The ObserverLorrie MooreReviewThe author is still capable of surprise with her offbeat, funny, painful stories of middle-class Americans with midlife worriesThree decades in print, lauded for her short stories (collected in Self-Help and Birds of America, among others) and her novels Who Will Run the Frog Hospital? and A Gate at the Stairs, Lorrie Moore can surely now be called a doyenne of American literature. Faber agrees: Self‑Help is published as a Faber Modern Classic.

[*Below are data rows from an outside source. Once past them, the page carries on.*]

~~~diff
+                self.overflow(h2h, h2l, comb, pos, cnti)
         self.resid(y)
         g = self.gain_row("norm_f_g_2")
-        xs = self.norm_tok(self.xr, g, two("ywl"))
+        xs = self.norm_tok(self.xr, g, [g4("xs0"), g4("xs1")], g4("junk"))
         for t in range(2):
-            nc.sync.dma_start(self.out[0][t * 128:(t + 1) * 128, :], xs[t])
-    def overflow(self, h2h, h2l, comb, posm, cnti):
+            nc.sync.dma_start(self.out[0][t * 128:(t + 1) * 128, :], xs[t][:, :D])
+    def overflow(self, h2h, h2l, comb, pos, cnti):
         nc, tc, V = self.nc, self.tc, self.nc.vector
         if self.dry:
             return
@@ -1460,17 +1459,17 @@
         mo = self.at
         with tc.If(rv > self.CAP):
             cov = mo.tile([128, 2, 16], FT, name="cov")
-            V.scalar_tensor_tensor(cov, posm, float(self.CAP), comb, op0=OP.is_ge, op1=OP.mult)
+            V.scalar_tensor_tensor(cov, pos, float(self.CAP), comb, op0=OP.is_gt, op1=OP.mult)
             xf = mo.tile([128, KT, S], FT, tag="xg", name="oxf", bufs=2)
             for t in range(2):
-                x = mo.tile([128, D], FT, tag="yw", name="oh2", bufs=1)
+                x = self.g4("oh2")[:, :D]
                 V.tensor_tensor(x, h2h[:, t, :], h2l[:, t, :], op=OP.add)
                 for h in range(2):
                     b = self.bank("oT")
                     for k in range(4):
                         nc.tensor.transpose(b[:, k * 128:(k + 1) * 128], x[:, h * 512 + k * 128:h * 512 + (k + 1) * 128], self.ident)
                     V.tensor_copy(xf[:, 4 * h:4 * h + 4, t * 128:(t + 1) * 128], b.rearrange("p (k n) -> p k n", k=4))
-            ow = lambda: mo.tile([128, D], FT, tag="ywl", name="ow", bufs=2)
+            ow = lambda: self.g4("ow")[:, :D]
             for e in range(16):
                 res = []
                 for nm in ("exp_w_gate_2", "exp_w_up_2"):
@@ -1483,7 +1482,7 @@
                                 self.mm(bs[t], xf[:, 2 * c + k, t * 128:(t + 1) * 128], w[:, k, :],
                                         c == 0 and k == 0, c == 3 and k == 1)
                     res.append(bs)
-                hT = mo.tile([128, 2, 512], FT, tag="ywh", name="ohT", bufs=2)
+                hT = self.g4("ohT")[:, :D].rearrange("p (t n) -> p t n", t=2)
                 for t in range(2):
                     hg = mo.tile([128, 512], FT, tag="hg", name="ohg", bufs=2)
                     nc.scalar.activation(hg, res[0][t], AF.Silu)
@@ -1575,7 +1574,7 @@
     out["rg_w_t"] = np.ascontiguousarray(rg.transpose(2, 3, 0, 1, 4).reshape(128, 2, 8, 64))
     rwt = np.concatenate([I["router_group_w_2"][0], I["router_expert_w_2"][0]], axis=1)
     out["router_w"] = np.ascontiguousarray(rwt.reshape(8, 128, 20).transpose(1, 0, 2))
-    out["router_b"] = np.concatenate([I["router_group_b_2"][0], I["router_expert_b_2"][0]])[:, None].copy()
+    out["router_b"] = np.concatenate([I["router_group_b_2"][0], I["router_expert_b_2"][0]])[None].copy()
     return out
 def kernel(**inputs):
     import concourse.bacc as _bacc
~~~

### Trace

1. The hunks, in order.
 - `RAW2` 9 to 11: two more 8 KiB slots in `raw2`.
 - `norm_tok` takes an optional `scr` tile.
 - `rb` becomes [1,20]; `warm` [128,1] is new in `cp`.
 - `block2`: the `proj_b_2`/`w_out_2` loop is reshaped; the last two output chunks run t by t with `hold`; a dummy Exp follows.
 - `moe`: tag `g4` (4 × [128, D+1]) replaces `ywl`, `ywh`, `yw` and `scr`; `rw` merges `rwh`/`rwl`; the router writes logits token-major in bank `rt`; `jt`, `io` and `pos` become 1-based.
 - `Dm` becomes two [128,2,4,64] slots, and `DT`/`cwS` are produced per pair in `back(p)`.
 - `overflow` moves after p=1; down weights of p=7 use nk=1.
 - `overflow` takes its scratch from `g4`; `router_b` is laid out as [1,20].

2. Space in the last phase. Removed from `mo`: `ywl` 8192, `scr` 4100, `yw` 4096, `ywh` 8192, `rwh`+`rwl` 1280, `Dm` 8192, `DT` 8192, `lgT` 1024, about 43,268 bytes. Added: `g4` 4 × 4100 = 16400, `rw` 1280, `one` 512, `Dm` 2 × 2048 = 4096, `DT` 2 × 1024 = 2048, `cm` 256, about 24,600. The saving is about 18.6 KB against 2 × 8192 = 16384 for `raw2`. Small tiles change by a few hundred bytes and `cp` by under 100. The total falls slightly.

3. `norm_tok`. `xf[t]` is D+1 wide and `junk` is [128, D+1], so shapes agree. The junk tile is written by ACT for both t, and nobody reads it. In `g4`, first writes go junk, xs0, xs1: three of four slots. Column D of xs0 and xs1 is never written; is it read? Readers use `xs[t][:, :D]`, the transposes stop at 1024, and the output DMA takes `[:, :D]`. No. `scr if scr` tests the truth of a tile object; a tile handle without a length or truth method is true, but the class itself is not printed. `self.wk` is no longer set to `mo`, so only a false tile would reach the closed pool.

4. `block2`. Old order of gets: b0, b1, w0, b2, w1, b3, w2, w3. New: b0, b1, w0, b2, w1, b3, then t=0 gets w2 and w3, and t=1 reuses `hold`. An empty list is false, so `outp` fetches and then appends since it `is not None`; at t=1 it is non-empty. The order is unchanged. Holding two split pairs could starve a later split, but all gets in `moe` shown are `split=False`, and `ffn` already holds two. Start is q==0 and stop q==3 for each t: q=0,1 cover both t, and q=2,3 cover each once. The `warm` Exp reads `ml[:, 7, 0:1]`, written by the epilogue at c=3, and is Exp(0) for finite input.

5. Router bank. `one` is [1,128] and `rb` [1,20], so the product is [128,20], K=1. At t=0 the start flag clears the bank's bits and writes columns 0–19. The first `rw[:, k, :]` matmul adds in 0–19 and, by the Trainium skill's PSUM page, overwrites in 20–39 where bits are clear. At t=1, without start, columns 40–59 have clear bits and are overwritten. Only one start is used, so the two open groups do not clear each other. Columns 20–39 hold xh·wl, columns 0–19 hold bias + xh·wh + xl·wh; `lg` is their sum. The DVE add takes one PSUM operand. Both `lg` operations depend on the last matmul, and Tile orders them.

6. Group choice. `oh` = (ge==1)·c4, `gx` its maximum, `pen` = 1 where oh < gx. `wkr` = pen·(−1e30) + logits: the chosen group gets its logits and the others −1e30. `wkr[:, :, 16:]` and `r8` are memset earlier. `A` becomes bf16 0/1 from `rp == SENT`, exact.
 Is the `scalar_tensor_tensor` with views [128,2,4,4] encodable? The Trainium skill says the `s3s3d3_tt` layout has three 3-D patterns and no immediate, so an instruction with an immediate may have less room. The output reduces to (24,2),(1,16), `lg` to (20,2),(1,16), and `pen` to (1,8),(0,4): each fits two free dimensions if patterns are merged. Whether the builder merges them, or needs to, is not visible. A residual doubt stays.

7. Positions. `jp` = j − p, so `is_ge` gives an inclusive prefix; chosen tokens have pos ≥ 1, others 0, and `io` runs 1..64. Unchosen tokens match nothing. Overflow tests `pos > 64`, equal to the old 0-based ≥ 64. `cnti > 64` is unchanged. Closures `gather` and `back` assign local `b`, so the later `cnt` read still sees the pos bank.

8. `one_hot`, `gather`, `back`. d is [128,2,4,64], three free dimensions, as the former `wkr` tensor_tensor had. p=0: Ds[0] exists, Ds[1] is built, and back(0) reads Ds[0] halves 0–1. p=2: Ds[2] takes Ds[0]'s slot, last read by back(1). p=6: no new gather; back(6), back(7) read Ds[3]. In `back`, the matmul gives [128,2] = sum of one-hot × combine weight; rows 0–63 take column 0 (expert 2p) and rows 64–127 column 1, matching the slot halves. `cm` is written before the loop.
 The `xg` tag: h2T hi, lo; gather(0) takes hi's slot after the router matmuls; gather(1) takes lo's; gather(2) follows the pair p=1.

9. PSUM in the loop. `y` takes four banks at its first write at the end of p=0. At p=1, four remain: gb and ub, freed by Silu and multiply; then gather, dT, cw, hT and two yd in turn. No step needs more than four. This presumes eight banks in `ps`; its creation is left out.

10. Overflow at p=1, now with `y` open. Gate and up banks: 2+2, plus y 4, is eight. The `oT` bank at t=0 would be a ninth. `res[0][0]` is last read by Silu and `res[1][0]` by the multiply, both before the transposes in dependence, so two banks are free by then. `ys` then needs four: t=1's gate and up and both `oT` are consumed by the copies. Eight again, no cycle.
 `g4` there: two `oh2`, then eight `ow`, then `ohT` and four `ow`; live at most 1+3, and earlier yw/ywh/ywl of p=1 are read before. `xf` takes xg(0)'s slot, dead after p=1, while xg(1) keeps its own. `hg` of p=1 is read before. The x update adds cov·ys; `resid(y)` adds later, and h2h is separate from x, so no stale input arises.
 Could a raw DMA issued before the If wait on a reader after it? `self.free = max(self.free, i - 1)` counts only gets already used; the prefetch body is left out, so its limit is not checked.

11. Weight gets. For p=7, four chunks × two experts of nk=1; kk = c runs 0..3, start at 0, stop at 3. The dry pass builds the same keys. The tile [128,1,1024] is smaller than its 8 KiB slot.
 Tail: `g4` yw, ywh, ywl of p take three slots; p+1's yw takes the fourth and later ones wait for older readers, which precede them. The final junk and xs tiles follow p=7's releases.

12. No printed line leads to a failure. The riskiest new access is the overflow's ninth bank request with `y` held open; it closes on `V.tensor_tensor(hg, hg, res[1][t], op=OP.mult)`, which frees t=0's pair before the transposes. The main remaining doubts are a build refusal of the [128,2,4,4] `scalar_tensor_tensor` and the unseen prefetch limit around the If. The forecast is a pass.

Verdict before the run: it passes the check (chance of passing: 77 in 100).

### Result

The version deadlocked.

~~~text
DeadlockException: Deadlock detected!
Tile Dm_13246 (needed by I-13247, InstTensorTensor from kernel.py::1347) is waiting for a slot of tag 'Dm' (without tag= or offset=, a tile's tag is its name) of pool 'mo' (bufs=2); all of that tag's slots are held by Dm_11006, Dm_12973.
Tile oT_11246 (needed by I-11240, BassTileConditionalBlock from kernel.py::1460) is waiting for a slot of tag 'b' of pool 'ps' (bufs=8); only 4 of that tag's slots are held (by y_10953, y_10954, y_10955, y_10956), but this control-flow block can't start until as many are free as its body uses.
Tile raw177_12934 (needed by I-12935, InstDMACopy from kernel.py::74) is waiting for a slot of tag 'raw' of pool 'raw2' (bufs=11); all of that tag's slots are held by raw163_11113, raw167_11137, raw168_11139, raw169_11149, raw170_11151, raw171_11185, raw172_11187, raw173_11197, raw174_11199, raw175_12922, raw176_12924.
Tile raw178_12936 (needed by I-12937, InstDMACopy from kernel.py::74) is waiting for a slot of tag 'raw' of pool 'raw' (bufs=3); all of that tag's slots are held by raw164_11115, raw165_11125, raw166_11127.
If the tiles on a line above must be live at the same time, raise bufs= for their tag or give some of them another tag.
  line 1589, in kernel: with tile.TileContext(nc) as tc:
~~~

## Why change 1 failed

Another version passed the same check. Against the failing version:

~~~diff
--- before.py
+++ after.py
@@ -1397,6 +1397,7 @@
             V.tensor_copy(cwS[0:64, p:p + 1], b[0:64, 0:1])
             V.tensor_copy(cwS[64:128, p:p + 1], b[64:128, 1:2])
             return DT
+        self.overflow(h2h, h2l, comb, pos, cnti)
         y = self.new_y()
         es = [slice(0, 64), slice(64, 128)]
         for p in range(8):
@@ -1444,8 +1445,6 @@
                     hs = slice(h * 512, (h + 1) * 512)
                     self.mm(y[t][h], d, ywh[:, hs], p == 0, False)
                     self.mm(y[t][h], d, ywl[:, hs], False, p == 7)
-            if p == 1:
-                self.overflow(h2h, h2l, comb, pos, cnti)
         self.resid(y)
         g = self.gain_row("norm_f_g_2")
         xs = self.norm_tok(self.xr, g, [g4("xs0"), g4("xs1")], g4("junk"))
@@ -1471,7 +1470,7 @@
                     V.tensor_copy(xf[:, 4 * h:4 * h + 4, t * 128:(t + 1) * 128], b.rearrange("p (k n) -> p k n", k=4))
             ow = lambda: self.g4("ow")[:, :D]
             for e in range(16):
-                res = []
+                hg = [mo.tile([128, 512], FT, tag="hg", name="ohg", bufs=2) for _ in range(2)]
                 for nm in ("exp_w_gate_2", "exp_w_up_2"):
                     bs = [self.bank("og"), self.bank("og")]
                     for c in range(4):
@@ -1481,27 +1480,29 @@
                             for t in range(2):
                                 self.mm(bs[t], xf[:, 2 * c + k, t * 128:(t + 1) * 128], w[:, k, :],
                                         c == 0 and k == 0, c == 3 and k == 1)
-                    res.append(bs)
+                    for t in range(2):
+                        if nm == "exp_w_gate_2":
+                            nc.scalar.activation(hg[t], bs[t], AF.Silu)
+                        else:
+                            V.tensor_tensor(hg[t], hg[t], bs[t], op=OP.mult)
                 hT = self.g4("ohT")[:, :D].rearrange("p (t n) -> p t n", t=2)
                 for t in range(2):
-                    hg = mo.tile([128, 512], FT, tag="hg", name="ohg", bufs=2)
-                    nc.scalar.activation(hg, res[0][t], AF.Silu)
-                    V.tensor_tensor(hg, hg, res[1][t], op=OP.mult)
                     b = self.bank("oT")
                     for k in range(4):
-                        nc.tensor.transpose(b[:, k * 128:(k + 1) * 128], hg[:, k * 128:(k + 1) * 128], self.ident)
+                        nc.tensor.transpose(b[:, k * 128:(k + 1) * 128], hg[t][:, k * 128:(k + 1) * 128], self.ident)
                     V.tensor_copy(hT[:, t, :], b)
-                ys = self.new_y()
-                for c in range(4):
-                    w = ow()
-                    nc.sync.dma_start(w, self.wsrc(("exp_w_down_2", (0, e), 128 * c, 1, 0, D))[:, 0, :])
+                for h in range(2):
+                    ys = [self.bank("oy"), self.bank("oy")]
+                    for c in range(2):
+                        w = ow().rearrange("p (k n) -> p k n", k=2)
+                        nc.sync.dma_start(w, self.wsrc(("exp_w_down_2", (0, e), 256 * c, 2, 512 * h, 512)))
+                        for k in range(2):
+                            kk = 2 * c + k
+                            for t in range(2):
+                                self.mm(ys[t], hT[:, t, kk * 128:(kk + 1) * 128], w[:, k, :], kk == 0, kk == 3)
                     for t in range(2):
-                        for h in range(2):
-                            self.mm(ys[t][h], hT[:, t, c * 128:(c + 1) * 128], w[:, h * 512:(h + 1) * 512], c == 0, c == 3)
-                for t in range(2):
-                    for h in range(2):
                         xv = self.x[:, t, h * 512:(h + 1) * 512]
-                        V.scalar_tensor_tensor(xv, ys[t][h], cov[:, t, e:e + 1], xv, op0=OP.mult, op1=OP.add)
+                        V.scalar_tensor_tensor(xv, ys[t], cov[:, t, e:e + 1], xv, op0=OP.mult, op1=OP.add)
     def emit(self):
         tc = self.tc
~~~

Offbeat and oblique, Moore has made a trademark of looking sidelong at contemporary behaviour in middle-class middle America; of sometimes witty and sometimes dreadful puns; of snippets of conversation that have the sense of “found” art.
Although this can be confusing (the second story in this collection, The Juniper Tree, is a fragmented mishmash of memories topped, literally, with a lemon meringue pie), when the elements work in symphony, they reveal a glimpse – awkward, funny or rawly vulnerable – of this thing we are all enmeshed in, the human condition.

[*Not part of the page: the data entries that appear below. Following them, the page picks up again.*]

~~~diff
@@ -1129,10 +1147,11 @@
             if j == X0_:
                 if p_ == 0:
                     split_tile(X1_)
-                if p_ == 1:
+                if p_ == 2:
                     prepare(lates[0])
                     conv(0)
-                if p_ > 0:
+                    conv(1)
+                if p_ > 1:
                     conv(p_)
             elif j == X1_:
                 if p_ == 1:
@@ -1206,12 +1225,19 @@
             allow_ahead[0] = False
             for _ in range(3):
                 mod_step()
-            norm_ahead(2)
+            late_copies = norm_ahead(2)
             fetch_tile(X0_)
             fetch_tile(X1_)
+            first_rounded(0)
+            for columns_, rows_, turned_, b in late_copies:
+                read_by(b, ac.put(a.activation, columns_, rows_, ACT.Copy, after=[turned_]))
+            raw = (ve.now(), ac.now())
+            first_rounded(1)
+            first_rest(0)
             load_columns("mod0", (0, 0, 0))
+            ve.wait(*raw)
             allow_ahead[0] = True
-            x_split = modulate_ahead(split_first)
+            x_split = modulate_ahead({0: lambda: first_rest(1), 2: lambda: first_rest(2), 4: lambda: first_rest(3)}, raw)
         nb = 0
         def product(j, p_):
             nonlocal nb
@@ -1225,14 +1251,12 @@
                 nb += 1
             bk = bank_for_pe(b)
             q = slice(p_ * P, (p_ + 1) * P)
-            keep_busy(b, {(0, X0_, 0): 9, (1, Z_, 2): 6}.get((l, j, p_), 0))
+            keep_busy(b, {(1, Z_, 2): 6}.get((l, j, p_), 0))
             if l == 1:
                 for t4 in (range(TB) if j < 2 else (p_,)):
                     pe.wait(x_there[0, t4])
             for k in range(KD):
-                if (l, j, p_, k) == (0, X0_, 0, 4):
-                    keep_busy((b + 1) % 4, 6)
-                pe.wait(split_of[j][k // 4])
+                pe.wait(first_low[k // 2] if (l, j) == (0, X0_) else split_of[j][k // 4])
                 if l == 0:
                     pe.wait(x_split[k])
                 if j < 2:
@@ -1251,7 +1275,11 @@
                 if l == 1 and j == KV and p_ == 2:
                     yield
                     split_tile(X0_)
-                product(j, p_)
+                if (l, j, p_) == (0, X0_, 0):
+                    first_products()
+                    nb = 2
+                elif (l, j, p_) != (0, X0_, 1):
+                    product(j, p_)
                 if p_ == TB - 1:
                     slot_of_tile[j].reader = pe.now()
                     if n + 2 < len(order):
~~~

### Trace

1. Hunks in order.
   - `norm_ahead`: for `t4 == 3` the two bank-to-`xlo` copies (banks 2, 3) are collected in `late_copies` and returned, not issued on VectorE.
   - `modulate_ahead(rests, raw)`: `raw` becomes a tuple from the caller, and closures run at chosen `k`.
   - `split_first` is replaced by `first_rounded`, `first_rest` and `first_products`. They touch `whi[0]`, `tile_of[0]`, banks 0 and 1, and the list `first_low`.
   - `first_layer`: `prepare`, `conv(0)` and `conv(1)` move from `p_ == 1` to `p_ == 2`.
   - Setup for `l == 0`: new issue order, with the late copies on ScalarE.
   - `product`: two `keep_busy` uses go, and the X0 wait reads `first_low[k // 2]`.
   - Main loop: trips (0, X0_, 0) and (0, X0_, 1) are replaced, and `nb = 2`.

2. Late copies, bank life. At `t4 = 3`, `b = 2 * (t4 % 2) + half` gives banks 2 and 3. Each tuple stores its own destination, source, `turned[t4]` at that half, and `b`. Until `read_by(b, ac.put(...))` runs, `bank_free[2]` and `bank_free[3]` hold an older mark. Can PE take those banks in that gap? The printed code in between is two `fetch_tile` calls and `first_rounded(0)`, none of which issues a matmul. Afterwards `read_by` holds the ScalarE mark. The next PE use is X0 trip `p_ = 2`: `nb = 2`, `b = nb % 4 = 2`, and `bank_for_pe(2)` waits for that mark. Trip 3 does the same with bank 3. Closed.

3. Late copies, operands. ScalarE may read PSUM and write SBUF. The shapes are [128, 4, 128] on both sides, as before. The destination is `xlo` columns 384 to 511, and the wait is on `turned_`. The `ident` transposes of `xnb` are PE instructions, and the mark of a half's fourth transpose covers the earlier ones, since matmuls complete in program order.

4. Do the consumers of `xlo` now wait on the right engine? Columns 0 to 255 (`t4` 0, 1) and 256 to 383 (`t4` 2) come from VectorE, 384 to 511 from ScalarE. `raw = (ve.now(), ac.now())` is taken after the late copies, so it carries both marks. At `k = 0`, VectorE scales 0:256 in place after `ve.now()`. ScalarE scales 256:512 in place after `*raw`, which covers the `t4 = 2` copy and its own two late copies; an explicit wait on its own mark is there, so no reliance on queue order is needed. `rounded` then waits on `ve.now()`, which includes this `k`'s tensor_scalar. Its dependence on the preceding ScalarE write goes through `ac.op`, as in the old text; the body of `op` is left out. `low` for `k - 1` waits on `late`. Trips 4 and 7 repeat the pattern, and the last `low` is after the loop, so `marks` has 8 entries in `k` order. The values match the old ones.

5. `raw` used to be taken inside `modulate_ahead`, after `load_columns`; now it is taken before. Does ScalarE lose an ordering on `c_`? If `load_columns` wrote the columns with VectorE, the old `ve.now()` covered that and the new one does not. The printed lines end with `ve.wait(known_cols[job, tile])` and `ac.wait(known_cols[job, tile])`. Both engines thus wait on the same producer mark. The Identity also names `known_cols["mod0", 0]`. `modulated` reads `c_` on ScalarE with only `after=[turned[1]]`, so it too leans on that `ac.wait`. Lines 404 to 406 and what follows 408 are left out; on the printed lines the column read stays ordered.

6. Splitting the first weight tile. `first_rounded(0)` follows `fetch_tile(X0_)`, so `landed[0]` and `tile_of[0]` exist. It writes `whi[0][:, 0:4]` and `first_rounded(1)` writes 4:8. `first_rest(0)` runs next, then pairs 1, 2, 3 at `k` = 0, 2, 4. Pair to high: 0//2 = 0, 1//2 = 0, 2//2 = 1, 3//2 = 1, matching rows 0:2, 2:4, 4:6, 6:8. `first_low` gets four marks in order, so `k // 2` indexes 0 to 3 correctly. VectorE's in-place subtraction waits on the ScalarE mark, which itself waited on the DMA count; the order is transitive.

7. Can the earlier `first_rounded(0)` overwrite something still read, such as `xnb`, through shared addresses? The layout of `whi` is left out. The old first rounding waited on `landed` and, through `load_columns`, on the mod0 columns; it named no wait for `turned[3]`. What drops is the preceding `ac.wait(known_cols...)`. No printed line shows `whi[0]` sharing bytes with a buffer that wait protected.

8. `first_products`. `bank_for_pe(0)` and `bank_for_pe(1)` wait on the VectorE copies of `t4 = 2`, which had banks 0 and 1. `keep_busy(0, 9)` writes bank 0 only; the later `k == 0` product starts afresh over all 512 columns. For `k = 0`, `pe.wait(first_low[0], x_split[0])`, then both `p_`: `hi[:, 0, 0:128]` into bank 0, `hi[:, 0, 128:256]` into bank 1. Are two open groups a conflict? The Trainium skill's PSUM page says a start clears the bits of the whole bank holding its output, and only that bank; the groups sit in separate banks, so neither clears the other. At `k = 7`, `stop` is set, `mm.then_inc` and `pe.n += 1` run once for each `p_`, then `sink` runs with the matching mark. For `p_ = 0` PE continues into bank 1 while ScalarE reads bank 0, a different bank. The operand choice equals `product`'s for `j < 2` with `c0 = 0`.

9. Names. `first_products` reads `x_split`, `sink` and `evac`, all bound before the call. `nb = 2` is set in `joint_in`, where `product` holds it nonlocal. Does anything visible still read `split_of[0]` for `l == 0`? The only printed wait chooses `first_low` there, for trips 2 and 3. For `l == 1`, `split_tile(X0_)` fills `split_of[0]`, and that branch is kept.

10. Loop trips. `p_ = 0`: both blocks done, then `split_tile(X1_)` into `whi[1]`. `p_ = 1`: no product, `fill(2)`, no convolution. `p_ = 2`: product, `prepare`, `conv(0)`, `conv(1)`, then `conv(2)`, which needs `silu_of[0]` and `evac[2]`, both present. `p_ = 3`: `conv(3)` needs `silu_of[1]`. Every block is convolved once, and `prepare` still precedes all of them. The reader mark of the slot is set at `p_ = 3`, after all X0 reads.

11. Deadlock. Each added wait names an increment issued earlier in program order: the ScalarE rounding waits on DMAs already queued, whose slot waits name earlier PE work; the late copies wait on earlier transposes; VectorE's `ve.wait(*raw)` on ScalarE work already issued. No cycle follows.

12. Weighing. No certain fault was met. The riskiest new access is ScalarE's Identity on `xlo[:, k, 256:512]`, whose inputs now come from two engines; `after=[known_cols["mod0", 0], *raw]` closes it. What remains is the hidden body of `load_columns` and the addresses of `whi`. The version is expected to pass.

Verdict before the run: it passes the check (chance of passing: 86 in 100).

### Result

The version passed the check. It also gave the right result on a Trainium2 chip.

Moore used to do this with a wink; now she does it with a bark – and it’s a good title, Bark: both thickened, impervious tree-skin and a desperate shout of wry laughter. Characters are more likely than not mid-divorce, or recently divorced, or floating anchorless on a wide, deep sea enduring the strange shadow play that is the midlife dating scene.
In “Debarking”, Ira starts a relationship with Zora, a paediatrician who rues the fact doctors are not allowed to hit their patients; she also makes wooden sculptures of naked adolescent boys and is constantly and uncomfortably physical with her own teenage son. The happiest part of the ending is that Ira has sloughed off some of this gnarlier skin; he is more open to new experiences.
“Wings” is the story of a pair of stalled – failed – musicians, listlessly eking out summer in a rented house with a putrefying rat in its recesses. Although Dench is the love of KC’s life, there’s not much to their lives together and when KC strikes up an odd friendship with well-off pensioner Milt, it’s not surprising – especially if one is familiar with Henry James’s Wings of the Dove – that this relationship should steer her life.
There is no doubt there’s a lot of darkness in Bark; loneliness and despair and a bleak kind of realism. “Living did not mean one joy piled upon another. It was merely the hope for less pain, hope played like a playing card upon another hope, a wish for kindnesses and mercies to emerge like kings and queens in an unexpected change of the game.”
But what Moore offers is the artful emergence of small, quiet truths and for that we should be grateful.